[Your task]:
Each entry needs to be retyped exactly.

[Stored entries]
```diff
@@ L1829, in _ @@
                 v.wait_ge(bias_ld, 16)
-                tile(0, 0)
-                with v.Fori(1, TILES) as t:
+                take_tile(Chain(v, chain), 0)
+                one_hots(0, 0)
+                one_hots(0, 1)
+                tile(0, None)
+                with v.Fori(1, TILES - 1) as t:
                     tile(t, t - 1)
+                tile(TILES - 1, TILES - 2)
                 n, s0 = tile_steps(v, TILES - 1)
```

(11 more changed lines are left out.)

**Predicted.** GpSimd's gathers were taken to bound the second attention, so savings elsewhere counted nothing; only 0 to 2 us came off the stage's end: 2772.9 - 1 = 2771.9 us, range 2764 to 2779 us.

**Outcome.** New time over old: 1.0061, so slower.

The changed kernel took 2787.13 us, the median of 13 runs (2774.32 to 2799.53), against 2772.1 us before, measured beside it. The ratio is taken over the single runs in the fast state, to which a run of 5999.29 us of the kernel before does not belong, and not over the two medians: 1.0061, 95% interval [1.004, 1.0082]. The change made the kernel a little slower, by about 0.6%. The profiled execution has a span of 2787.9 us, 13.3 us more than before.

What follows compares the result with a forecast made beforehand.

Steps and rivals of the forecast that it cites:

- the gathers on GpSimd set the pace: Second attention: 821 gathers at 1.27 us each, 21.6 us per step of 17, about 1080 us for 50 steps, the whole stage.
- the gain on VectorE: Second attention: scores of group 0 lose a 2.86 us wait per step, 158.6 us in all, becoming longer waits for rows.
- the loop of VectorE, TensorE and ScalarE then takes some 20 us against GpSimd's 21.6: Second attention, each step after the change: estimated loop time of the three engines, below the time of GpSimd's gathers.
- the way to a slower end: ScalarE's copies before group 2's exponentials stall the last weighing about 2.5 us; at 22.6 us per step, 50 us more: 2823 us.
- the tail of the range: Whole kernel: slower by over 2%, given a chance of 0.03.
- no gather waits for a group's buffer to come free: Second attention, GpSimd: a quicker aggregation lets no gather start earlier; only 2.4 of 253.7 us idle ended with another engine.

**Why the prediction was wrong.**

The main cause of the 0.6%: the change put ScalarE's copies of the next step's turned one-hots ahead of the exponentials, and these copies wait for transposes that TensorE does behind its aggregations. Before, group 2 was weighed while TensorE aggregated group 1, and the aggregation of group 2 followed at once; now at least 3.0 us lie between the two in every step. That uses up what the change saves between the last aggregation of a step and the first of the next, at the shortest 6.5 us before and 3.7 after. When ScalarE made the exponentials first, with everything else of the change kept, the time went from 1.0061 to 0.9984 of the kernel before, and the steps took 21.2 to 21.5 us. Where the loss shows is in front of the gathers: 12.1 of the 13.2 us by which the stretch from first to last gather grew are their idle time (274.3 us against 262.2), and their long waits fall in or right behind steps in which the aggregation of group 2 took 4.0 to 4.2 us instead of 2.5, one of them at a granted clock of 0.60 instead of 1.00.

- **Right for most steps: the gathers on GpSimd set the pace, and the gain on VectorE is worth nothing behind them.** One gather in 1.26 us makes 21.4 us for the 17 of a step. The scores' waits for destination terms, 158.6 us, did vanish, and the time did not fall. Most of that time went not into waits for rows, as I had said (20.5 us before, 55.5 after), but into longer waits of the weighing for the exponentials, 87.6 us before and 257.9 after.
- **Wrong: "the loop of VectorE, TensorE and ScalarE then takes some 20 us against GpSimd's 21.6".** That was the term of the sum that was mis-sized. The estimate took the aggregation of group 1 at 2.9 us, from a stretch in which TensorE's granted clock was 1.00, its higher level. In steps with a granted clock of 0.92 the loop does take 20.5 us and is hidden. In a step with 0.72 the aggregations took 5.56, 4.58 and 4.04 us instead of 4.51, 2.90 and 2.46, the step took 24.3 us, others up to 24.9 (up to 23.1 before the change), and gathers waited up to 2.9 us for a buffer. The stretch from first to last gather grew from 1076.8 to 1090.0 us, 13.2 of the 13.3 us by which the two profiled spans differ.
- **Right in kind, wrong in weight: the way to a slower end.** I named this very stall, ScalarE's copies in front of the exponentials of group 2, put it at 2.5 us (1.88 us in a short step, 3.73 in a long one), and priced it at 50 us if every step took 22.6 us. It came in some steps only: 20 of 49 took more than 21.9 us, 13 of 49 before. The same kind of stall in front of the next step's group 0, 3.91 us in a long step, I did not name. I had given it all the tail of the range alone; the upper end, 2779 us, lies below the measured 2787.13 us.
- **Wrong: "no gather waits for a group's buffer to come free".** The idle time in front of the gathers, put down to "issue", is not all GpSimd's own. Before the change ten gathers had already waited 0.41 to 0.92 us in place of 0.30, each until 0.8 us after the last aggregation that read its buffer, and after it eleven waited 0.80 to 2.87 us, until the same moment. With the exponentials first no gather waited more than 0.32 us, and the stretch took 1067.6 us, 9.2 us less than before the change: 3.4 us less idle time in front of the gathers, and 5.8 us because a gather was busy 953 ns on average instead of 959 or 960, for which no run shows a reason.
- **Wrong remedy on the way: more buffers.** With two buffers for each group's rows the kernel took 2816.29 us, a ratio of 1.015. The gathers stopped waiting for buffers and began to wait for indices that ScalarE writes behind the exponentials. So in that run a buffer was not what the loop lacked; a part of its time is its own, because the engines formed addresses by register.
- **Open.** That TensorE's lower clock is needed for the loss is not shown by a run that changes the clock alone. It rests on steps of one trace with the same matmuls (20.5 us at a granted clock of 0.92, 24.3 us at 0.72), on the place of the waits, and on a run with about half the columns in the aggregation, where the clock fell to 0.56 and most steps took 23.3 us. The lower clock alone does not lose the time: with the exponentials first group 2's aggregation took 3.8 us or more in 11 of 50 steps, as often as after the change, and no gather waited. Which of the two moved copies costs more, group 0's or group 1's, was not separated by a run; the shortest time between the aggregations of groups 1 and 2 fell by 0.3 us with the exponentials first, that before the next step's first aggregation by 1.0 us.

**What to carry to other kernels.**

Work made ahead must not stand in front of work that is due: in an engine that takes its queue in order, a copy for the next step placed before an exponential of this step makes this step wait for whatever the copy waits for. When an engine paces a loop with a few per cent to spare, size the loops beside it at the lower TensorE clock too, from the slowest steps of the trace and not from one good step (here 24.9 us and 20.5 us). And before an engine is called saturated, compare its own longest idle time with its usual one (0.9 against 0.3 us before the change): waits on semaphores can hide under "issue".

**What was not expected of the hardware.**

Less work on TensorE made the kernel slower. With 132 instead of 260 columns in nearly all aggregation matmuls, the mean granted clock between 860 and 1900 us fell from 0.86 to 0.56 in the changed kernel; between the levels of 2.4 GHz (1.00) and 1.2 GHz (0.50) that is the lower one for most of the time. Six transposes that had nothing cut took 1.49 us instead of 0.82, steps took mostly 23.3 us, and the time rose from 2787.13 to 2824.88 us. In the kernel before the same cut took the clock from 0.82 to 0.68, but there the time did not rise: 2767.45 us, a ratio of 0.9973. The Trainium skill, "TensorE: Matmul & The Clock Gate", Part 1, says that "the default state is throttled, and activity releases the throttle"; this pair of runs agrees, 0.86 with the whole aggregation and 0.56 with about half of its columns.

[Exercise answer]:
```diff
@@ L1829, in _ @@
                 v.wait_ge(bias_ld, 16)
-                tile(0, 0)
-                with v.Fori(1, TILES) as t:
+                take_tile(Chain(v, chain), 0)
+                one_hots(0, 0)
+                one_hots(0, 1)
+                tile(0, None)
+                with v.Fori(1, TILES - 1) as t:
                     tile(t, t - 1)
+                tile(TILES - 1, TILES - 2)
                 n, s0 = tile_steps(v, TILES - 1)
```

(11 more changed lines are left out.)

**Predicted.** GpSimd's gathers were taken to bound the second attention, so savings elsewhere counted nothing; only 0 to 2 us came off the stage's end: 2772.9 - 1 = 2771.9 us, range 2764 to 2779 us.

**Outcome.** New time over old: 1.0061, so slower.

The changed kernel took 2787.13 us, the median of 13 runs (2774.32 to 2799.53), against 2772.1 us before, measured beside it. The ratio is taken over the single runs in the fast state, to which a run of 5999.29 us of the kernel before does not belong, and not over the two medians: 1.0061, 95% interval [1.004, 1.0082]. The change made the kernel a little slower, by about 0.6%. The profiled execution has a span of 2787.9 us, 13.3 us more than before.

What follows compares the result with a forecast made beforehand.

Steps and rivals of the forecast that it cites:

- the gathers on GpSimd set the pace: Second attention: 821 gathers at 1.27 us each, 21.6 us per step of 17, about 1080 us for 50 steps, the whole stage.
- the gain on VectorE: Second attention: scores of group 0 lose a 2.86 us wait per step, 158.6 us in all, becoming longer waits for rows.
- the loop of VectorE, TensorE and ScalarE then takes some 20 us against GpSimd's 21.6: Second attention, each step after the change: estimated loop time of the three engines, below the time of GpSimd's gathers.
- the way to a slower end: ScalarE's copies before group 2's exponentials stall the last weighing about 2.5 us; at 22.6 us per step, 50 us more: 2823 us.
- the tail of the range: Whole kernel: slower by over 2%, given a chance of 0.03.
- no gather waits for a group's buffer to come free: Second attention, GpSimd: a quicker aggregation lets no gather start earlier; only 2.4 of 253.7 us idle ended with another engine.

**Why the prediction was wrong.**

The main cause of the 0.6%: the change put ScalarE's copies of the next step's turned one-hots ahead of the exponentials, and these copies wait for transposes that TensorE does behind its aggregations. Before, group 2 was weighed while TensorE aggregated group 1, and the aggregation of group 2 followed at once; now at least 3.0 us lie between the two in every step. That uses up what the change saves between the last aggregation of a step and the first of the next, at the shortest 6.5 us before and 3.7 after. When ScalarE made the exponentials first, with everything else of the change kept, the time went from 1.0061 to 0.9984 of the kernel before, and the steps took 21.2 to 21.5 us. Where the loss shows is in front of the gathers: 12.1 of the 13.2 us by which the stretch from first to last gather grew are their idle time (274.3 us against 262.2), and their long waits fall in or right behind steps in which the aggregation of group 2 took 4.0 to 4.2 us instead of 2.5, one of them at a granted clock of 0.60 instead of 1.00.

- **Right for most steps: the gathers on GpSimd set the pace, and the gain on VectorE is worth nothing behind them.** One gather in 1.26 us makes 21.4 us for the 17 of a step. The scores' waits for destination terms, 158.6 us, did vanish, and the time did not fall. Most of that time went not into waits for rows, as I had said (20.5 us before, 55.5 after), but into longer waits of the weighing for the exponentials, 87.6 us before and 257.9 after.
- **Wrong: "the loop of VectorE, TensorE and ScalarE then takes some 20 us against GpSimd's 21.6".** That was the term of the sum that was mis-sized. The estimate took the aggregation of group 1 at 2.9 us, from a stretch in which TensorE's granted clock was 1.00, its higher level. In steps with a granted clock of 0.92 the loop does take 20.5 us and is hidden. In a step with 0.72 the aggregations took 5.56, 4.58 and 4.04 us instead of 4.51, 2.90 and 2.46, the step took 24.3 us, others up to 24.9 (up to 23.1 before the change), and gathers waited up to 2.9 us for a buffer. The stretch from first to last gather grew from 1076.8 to 1090.0 us, 13.2 of the 13.3 us by which the two profiled spans differ.
- **Right in kind, wrong in weight: the way to a slower end.** I named this very stall, ScalarE's copies in front of the exponentials of group 2, put it at 2.5 us (1.88 us in a short step, 3.73 in a long one), and priced it at 50 us if every step took 22.6 us. It came in some steps only: 20 of 49 took more than 21.9 us, 13 of 49 before. The same kind of stall in front of the next step's group 0, 3.91 us in a long step, I did not name. I had given it all the tail of the range alone; the upper end, 2779 us, lies below the measured 2787.13 us.
- **Wrong: "no gather waits for a group's buffer to come free".** The idle time in front of the gathers, put down to "issue", is not all GpSimd's own. Before the change ten gathers had already waited 0.41 to 0.92 us in place of 0.30, each until 0.8 us after the last aggregation that read its buffer, and after it eleven waited 0.80 to 2.87 us, until the same moment. With the exponentials first no gather waited more than 0.32 us, and the stretch took 1067.6 us, 9.2 us less than before the change: 3.4 us less idle time in front of the gathers, and 5.8 us because a gather was busy 953 ns on average instead of 959 or 960, for which no run shows a reason.
- **Wrong remedy on the way: more buffers.** With two buffers for each group's rows the kernel took 2816.29 us, a ratio of 1.015. The gathers stopped waiting for buffers and began to wait for indices that ScalarE writes behind the exponentials. So in that run a buffer was not what the loop lacked; a part of its time is its own, because the engines formed addresses by register.
- **Open.** That TensorE's lower clock is needed for the loss is not shown by a run that changes the clock alone. It rests on steps of one trace with the same matmuls (20.5 us at a granted clock of 0.92, 24.3 us at 0.72), on the place of the waits, and on a run with about half the columns in the aggregation, where the clock fell to 0.56 and most steps took 23.3 us. The lower clock alone does not lose the time: with the exponentials first group 2's aggregation took 3.8 us or more in 11 of 50 steps, as often as after the change, and no gather waited. Which of the two moved copies costs more, group 0's or group 1's, was not separated by a run; the shortest time between the aggregations of groups 1 and 2 fell by 0.3 us with the exponentials first, that before the next step's first aggregation by 1.0 us.

**What to carry to other kernels.**

Work made ahead must not stand in front of work that is due: in an engine that takes its queue in order, a copy for the next step placed before an exponential of this step makes this step wait for whatever the copy waits for. When an engine paces a loop with a few per cent to spare, size the loops beside it at the lower TensorE clock too, from the slowest steps of the trace and not from one good step (here 24.9 us and 20.5 us). And before an engine is called saturated, compare its own longest idle time with its usual one (0.9 against 0.3 us before the change): waits on semaphores can hide under "issue".

**What was not expected of the hardware.**

Less work on TensorE made the kernel slower. With 132 instead of 260 columns in nearly all aggregation matmuls, the mean granted clock between 860 and 1900 us fell from 0.86 to 0.56 in the changed kernel; between the levels of 2.4 GHz (1.00) and 1.2 GHz (0.50) that is the lower one for most of the time. Six transposes that had nothing cut took 1.49 us instead of 0.82, steps took mostly 23.3 us, and the time rose from 2787.13 to 2824.88 us. In the kernel before the same cut took the clock from 0.82 to 0.68, but there the time did not rise: 2767.45 us, a ratio of 0.9973. The Trainium skill, "TensorE: Matmul & The Clock Gate", Part 1, says that "the default state is throttled, and activity releases the throttle"; this pair of runs agrees, 0.86 with the whole aggregation and 0.56 with about half of its columns.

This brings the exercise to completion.